▶ PROBLEM TO SOLVE
Scan the data and please report how many lines include the word "xcount". Leave out everything but the number.

▶ SUPPLIED DATA
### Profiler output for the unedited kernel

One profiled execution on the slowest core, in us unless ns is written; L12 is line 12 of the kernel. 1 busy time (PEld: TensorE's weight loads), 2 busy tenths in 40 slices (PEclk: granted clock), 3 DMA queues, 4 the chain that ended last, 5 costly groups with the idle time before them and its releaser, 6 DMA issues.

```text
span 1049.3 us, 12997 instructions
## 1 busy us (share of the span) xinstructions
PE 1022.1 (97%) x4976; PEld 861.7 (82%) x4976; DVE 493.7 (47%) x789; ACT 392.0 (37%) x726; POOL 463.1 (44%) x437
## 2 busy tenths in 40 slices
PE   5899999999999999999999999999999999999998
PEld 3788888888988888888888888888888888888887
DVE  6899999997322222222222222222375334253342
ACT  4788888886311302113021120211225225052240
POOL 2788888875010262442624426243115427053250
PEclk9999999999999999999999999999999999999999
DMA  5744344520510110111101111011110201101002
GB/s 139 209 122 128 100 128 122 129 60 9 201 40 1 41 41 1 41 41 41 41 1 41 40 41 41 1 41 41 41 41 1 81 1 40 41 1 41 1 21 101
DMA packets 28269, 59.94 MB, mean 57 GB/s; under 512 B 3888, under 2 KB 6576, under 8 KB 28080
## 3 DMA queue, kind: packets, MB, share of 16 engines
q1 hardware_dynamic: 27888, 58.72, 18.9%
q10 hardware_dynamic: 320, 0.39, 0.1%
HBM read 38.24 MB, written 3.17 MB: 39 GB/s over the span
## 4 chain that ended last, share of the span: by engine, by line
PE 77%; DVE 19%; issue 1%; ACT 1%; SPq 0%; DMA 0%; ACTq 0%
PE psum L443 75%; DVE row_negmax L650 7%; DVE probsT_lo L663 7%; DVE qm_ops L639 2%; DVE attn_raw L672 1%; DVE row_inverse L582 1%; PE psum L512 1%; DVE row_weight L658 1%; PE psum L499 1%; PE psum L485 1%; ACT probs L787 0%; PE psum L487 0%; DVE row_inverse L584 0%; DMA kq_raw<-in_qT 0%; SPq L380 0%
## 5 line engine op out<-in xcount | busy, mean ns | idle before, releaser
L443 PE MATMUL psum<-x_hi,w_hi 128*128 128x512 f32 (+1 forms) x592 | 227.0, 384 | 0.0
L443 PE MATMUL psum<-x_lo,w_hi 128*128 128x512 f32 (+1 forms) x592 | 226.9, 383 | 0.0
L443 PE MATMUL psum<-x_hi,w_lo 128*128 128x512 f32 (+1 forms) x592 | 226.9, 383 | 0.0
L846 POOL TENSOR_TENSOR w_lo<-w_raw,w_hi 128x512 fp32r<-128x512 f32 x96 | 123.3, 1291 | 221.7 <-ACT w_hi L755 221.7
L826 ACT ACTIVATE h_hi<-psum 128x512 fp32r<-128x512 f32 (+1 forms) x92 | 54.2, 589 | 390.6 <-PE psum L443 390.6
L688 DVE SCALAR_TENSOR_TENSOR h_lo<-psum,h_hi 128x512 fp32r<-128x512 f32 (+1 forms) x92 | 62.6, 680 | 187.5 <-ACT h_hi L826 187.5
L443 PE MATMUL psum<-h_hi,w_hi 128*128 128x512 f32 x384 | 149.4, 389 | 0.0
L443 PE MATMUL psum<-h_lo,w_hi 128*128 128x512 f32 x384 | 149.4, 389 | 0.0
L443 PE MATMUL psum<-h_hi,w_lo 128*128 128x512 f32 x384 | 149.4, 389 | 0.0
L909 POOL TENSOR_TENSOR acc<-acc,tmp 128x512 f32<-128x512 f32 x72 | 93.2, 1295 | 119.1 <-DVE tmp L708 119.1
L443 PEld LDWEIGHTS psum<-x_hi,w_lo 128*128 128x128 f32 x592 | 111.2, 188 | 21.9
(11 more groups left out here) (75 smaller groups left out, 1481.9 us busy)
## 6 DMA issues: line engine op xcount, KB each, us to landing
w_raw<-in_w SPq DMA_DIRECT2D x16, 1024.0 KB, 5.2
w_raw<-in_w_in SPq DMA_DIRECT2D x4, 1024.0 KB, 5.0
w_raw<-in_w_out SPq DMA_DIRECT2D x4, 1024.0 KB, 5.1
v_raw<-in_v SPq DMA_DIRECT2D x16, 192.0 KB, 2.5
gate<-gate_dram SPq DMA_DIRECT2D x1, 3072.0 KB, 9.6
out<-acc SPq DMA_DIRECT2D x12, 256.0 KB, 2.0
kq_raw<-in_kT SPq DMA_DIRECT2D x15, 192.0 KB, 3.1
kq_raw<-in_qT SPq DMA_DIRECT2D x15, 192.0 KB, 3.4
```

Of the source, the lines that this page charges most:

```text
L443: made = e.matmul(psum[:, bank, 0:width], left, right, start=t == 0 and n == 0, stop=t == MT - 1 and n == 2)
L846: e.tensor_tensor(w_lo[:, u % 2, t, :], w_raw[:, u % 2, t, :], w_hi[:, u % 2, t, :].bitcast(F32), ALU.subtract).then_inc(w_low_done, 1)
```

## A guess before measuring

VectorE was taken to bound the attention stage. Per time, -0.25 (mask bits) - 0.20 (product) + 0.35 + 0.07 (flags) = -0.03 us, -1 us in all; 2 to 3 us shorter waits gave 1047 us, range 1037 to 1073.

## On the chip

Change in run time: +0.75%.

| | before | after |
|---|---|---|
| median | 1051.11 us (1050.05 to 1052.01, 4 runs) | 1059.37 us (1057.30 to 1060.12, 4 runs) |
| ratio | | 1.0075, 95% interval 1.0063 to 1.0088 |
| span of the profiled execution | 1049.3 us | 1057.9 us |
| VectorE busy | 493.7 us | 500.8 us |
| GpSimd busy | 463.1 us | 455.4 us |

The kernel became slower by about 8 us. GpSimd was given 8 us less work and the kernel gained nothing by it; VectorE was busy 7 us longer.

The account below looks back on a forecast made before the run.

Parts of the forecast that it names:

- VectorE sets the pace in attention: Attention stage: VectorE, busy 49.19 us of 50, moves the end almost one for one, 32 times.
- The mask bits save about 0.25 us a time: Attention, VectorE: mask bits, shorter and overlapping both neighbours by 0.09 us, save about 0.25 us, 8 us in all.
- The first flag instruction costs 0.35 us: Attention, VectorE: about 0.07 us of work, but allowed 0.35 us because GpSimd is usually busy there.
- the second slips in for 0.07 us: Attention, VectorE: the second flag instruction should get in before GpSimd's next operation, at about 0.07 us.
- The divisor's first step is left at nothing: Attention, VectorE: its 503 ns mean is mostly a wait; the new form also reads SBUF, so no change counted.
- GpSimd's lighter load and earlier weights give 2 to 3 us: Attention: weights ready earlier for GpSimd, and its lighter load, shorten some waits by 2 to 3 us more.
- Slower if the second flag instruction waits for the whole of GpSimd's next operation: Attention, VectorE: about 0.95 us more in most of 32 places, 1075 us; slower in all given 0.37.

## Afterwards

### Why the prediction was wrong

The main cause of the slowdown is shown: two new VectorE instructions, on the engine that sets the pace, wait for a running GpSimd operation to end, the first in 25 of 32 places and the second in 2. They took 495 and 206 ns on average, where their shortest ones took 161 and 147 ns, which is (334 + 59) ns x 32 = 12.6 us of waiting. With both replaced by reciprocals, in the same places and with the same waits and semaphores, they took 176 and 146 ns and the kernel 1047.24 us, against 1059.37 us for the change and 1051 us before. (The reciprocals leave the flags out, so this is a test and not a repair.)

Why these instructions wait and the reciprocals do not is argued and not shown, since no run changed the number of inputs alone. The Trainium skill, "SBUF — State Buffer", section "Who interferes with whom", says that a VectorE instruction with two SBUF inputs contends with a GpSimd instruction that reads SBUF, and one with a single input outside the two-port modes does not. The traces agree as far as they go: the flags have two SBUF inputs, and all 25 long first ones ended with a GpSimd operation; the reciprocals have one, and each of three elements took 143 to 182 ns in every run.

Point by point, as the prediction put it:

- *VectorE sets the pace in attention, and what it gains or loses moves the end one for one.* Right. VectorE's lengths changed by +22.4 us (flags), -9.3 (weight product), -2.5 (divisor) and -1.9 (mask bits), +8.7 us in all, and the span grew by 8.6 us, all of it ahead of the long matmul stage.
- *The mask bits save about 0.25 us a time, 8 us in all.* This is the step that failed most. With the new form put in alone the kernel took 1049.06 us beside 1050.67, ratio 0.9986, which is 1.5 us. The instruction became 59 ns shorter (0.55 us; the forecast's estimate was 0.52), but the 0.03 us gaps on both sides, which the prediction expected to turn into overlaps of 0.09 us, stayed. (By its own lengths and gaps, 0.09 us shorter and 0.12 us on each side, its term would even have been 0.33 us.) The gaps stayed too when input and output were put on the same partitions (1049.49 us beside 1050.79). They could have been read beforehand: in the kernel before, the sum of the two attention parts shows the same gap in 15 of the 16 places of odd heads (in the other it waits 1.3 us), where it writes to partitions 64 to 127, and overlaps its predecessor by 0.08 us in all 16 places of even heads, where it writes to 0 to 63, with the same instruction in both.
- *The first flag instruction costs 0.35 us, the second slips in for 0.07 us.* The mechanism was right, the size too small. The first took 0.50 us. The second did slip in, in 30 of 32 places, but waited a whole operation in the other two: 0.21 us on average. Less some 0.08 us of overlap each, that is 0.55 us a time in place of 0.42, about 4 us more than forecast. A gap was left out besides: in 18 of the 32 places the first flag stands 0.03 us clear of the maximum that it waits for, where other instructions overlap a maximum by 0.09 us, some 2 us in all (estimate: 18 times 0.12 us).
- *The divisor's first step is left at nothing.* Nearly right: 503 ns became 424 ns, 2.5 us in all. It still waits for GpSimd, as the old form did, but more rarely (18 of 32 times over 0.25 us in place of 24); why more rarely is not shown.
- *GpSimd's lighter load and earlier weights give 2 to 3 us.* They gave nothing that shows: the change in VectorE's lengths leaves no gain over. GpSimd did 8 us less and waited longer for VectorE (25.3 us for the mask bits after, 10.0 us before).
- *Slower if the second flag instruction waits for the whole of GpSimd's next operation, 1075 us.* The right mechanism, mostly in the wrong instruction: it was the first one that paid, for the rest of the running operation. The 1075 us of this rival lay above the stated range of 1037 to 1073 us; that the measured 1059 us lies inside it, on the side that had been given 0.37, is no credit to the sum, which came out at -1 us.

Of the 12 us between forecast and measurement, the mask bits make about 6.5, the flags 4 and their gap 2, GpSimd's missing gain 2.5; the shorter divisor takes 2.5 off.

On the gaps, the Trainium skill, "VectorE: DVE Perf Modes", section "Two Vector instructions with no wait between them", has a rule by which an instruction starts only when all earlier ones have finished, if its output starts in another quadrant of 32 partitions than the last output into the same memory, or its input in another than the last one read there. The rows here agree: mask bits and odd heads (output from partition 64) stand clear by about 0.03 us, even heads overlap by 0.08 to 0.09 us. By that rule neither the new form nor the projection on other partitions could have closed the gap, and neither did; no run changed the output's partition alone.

▶ FINAL ANSWER
2